Mar 08 12:55:52 … FATAL ERROR, exiting

I hope I could solve these problems…


#6

Hi,

Ensembl chromosome identifiers are different than those in the UCSC mm10 genome. The Gencode and iGenomes versions will work. FAQ: Mismatched Chromosome identifiers (and how to avoid them)

Did you visualize the HISAT2 bam and reference annotation (UCSC’s bed, plus whatever gft you decide to use) in a browser?

I’ll take a look at your history but from what you have reported, it sounds like the reads are simply not mapping to known gene regions. There could be many reasons for this, including problems with the original RNA-seq library construction. FastQC should give some clues as well as other RSeqQ tools.


#7

I see. I will run STAR again with the proper identifiers. I hope it works. Thank you.

As for HISAT2 > feature counts, I only used the built-in data.
If you can find out something wrong as to the HISAT2>featureCounts process in the history, please tell me how to solve it.


#8

Hi,

I ran STAR with a GFF3 file from Gencode.
It worked, but the results by featureCounts using the data was similar to those by HISAT2.
HTSeq generated the lots of no_features as well.

STAR>featureCounts
52

STAR> HTSeq
06

Now, I’m trying to visualize the bam file by IGV. I have followed the instruction provided in Galaxy training but I still cannot obtain a proper image. I will continue working on this.

The screenshot og IGV.


#9

Hi - I took a look at your history. The problem is with the sequence content.

Examine the FastQC results and you’ll see a very large number of sequences in the “Overrepresented” and “Sequence Duplication” reports, even for the version of the data that had adaptor removed. Some of these are a single, repeated, nucleotide strings. Others are some other overrepresented sequence (but not adaptor). De-duplicated data runs < 30%, which roughly matches the fraction of reads that end up getting counted by Featurecounts/HTseq-count. That is going to be your “best possible result” when using this data.

There was almost certainly a problem with the library construction. Whether to use the data as-is or to go back and rebuild/sequence the RNA libraries is your choice.

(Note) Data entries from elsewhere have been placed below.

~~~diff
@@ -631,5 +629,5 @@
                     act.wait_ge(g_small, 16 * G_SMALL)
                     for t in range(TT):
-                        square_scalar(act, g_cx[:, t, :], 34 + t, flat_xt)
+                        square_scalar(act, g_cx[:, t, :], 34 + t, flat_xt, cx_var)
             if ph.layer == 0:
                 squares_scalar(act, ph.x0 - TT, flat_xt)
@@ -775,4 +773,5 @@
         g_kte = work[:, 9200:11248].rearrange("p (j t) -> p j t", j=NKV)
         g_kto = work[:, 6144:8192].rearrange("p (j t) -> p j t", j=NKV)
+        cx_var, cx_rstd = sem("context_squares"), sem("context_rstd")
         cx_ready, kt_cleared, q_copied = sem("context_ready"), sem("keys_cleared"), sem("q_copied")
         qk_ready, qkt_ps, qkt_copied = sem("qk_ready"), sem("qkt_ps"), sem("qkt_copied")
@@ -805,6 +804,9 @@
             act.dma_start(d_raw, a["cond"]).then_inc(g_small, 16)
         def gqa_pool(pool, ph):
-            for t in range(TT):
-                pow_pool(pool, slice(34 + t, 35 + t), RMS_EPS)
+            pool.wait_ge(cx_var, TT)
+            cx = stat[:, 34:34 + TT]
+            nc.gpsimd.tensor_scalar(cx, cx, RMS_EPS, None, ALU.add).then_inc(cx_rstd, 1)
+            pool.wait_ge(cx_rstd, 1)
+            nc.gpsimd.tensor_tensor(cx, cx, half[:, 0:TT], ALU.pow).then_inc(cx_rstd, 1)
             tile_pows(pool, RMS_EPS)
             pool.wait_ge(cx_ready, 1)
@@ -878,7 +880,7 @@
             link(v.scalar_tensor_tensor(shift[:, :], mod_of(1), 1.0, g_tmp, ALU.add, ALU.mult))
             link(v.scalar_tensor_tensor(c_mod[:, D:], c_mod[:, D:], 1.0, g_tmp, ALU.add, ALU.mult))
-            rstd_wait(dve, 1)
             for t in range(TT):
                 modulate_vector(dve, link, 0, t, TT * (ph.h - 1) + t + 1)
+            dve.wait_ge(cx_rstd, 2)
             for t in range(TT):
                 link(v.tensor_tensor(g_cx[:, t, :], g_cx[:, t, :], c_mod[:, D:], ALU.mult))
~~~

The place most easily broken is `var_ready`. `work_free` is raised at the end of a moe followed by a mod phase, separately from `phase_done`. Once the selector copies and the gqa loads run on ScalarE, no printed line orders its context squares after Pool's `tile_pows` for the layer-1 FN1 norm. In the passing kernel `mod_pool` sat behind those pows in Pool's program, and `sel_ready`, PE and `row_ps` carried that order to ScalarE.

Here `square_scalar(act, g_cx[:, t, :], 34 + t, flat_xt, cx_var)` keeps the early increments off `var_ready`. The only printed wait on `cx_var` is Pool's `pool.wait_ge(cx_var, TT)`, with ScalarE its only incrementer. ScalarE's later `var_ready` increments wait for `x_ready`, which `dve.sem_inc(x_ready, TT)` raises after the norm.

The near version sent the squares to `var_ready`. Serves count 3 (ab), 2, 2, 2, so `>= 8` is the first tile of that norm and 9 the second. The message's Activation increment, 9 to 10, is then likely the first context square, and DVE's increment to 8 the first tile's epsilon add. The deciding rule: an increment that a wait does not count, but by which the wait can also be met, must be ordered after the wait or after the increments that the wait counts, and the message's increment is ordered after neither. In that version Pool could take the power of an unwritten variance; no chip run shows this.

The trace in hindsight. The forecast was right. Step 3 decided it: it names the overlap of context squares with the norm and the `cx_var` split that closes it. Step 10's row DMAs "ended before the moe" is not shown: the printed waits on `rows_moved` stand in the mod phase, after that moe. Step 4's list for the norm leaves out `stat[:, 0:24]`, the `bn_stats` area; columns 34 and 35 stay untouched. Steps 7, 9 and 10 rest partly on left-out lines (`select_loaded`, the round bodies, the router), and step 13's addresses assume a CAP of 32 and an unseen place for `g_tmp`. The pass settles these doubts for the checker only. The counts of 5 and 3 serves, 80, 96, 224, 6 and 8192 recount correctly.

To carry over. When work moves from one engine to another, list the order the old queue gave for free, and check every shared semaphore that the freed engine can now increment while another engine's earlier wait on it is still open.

Help for understanding FastQC results: https://www.bioinformatics.babraham.ac.uk/projects/fastqc/


Update: I took a few of the overrepresented sequences and ran a quick BLAT at UCSC through the online tool: https://genome.ucsc.edu. Try that too if you want. The reads are mapping to RNA repetitive elements, also pointing to a potential problem with the library construction (RNA contamination). This tool is very easy to use and has click-through display to the browser where annotation tracks can be visualized along with your data. The “Repeat Masker” track is displayed by default but that can be tuned (add in gene annotation tracks, etc). Your bam data from HISAT2/STAR can also be viewed here using the link inside of the expanded datasets named " display at UCSC main". FastQC help for the “Overrepresented” analysis module.


#10

Thank you very much indeed. Now, I’m relieved a little bit.
This library was built by a specialized facility in our university.
Do you think the problem is due to the quality of samples we submitted or the way they constructed the library?


#11

It could be either one, you’ll need to do some more detective work. Is there someone at the sequencing facility you can talk to?

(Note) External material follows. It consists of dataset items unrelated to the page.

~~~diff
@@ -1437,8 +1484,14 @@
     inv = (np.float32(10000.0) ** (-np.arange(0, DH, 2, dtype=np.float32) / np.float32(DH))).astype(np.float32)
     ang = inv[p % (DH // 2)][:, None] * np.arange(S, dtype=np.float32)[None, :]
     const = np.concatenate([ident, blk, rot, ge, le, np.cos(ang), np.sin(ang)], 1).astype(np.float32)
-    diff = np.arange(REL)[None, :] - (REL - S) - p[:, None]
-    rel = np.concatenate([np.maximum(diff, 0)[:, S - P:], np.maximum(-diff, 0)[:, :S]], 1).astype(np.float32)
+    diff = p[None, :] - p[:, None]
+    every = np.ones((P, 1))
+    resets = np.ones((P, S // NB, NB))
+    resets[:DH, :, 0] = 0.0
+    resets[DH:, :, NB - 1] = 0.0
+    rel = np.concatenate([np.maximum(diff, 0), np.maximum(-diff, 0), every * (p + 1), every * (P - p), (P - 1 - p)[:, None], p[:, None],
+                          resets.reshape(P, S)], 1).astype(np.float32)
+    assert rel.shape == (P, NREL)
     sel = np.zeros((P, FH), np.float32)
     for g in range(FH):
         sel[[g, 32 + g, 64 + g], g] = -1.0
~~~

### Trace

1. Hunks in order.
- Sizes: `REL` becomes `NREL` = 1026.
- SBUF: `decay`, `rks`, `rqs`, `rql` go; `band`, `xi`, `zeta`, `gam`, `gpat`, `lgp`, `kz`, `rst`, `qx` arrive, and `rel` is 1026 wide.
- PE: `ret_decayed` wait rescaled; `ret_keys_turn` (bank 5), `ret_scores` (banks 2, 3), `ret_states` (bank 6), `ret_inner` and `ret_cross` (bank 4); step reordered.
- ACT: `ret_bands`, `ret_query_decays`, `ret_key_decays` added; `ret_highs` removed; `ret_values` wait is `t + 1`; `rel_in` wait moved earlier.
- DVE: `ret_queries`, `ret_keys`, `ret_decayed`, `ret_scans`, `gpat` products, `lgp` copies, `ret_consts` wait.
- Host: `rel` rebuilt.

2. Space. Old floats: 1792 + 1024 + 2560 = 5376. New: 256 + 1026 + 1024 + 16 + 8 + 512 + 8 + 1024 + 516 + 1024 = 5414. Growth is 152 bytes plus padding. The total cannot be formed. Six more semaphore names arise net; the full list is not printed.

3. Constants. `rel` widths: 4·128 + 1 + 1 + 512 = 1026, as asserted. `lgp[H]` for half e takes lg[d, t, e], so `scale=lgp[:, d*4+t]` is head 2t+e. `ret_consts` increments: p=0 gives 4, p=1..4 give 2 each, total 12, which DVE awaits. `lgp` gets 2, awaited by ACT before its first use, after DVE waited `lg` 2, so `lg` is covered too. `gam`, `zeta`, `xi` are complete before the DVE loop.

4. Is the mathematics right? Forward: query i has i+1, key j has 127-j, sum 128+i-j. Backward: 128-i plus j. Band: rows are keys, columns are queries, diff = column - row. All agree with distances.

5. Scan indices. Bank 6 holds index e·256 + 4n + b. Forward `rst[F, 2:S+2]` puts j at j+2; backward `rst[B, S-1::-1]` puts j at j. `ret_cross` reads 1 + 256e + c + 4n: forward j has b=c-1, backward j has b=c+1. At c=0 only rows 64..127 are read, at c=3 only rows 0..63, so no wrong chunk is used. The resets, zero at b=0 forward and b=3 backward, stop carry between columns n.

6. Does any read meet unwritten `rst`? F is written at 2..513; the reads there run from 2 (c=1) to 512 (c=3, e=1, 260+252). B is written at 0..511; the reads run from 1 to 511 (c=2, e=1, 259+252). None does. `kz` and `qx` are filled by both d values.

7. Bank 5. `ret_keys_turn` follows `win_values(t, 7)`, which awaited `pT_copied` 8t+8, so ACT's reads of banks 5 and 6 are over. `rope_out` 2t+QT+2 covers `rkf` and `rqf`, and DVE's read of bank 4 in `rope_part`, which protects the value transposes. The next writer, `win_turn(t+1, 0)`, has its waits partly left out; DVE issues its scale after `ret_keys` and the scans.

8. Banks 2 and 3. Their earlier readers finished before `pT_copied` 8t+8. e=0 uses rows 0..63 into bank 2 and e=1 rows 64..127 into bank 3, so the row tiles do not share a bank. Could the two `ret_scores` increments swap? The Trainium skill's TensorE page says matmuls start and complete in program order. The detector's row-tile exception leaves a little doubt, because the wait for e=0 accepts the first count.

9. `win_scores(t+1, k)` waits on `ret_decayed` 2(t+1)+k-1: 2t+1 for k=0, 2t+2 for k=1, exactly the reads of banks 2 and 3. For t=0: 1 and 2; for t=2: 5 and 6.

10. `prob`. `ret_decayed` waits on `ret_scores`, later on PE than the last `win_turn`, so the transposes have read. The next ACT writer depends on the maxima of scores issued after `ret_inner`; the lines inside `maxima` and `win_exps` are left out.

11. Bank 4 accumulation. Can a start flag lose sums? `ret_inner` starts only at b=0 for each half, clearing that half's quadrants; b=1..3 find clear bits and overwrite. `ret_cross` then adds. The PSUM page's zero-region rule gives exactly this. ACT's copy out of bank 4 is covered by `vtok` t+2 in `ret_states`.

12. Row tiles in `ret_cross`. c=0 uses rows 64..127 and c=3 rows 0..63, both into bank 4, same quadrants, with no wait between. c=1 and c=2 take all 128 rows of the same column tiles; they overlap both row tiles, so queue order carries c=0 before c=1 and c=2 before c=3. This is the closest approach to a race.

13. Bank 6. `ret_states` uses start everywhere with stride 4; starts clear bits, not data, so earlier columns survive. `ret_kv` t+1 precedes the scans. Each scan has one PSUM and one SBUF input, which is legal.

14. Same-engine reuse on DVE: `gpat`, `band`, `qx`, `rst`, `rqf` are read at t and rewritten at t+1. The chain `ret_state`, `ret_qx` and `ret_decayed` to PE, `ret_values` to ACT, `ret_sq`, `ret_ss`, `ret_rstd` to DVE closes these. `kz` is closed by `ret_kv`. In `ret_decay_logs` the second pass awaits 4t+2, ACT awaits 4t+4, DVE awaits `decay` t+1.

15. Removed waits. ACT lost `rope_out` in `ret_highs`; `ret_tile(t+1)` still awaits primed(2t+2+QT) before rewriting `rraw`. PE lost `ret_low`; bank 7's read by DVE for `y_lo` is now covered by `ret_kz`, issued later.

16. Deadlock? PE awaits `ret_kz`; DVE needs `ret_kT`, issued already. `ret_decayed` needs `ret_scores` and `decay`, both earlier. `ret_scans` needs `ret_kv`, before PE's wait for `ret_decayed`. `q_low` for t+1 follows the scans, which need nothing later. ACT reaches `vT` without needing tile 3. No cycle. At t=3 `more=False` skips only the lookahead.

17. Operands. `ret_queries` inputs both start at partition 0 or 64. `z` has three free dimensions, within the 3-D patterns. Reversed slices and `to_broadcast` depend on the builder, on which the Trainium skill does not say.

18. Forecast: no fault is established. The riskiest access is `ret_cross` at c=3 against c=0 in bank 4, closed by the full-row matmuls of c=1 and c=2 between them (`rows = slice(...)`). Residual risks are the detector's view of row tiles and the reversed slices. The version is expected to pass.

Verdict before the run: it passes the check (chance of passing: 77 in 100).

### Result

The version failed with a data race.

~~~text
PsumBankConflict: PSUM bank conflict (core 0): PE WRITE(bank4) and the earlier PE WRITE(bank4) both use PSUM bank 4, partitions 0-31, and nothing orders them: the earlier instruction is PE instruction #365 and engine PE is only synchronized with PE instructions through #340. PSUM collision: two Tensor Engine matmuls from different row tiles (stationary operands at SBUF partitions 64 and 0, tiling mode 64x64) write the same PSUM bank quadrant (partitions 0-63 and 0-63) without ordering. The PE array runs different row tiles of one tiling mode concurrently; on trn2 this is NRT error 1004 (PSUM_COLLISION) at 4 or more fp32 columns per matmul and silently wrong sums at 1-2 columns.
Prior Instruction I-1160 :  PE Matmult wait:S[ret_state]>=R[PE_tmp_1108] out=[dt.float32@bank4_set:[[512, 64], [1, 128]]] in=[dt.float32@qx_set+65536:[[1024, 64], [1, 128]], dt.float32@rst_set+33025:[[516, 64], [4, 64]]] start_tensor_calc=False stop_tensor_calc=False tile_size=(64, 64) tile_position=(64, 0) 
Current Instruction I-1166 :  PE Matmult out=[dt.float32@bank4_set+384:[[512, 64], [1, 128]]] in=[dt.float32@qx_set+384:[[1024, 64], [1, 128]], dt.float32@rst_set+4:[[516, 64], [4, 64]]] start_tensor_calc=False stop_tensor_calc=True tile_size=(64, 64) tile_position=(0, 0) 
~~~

Examples: gDNA contamination could be in the original sample (and would presumably be checked for by whoever is doing the library prep). rRNA contamination could be introduced during library prep. Since your data mapped so well, cross-species contamination doesn’t seem to be an issue.

There could be more going on, these are just guesses from QC done so far.

There is much discussion about RNA-seq contamination re: how to characterize it and how to correct for it (when possible) at these forums: https://www.biostars.org/ https://bioinformatics.stackexchange.com/. You could also do a literature search.

The Galaxy tutorials review basic QA/QC but do not cover every potential problem/resolution in detail. That said, many of the tools referenced at other sources are available in Galaxy or will have some similar tool/method/workflow possible.